• [PROMPT]: Every line below that holds the word "needs" must be listed.

[Entries taken from a collection]
──────────

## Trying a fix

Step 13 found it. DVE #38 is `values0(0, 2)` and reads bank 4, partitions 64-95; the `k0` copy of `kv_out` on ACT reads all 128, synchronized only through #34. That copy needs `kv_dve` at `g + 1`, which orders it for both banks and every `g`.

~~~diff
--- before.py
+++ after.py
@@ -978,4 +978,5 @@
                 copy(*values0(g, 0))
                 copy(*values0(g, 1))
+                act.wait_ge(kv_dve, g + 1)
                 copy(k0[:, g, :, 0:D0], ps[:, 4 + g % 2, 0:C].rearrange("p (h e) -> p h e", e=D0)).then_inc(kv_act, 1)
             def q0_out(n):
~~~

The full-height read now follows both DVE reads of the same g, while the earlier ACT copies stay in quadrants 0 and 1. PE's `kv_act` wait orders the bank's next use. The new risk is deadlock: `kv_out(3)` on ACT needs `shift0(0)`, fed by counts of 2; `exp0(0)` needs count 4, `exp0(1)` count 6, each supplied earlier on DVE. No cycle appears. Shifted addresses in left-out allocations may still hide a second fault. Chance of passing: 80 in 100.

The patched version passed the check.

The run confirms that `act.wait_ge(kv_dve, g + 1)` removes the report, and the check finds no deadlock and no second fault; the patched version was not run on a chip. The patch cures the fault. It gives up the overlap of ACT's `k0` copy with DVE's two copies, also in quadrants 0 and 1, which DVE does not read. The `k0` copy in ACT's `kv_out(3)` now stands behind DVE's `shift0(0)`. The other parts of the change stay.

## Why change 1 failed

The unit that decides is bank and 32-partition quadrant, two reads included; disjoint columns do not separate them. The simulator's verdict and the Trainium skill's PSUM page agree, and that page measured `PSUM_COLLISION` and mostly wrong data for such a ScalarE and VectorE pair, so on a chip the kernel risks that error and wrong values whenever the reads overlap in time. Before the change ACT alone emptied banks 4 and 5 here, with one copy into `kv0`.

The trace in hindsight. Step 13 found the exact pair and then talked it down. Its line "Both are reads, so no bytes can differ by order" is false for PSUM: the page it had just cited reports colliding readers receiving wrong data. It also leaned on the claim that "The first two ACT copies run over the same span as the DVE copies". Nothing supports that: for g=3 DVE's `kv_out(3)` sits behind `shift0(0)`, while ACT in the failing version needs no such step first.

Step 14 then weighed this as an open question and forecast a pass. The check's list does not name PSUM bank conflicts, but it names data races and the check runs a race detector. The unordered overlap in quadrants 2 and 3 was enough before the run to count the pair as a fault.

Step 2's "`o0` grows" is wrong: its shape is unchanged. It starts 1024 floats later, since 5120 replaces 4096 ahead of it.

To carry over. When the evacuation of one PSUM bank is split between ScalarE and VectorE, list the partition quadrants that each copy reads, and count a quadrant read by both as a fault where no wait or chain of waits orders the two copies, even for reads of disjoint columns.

──────────

• [SOLUTION FOR THIS TASK]:
Step 13 found it. DVE #38 is `values0(0, 2)` and reads bank 4, partitions 64-95; the `k0` copy of `kv_out` on ACT reads all 128, synchronized only through #34. That copy needs `kv_dve` at `g + 1`, which orders it for both banks and every `g`.
The full-height read now follows both DVE reads of the same g, while the earlier ACT copies stay in quadrants 0 and 1. PE's `kv_act` wait orders the bank's next use. The new risk is deadlock: `kv_out(3)` on ACT needs `shift0(0)`, fed by counts of 2; `exp0(0)` needs count 4, `exp0(1)` count 6, each supplied earlier on DVE. No cycle appears. Shifted addresses in left-out allocations may still hide a second fault. Chance of passing: 80 in 100.
The trace in hindsight. Step 13 found the exact pair and then talked it down. Its line "Both are reads, so no bytes can differ by order" is false for PSUM: the page it had just cited reports colliding readers receiving wrong data. It also leaned on the claim that "The first two ACT copies run over the same span as the DVE copies". Nothing supports that: for g=3 DVE's `kv_out(3)` sits behind `shift0(0)`, while ACT in the failing version needs no such step first.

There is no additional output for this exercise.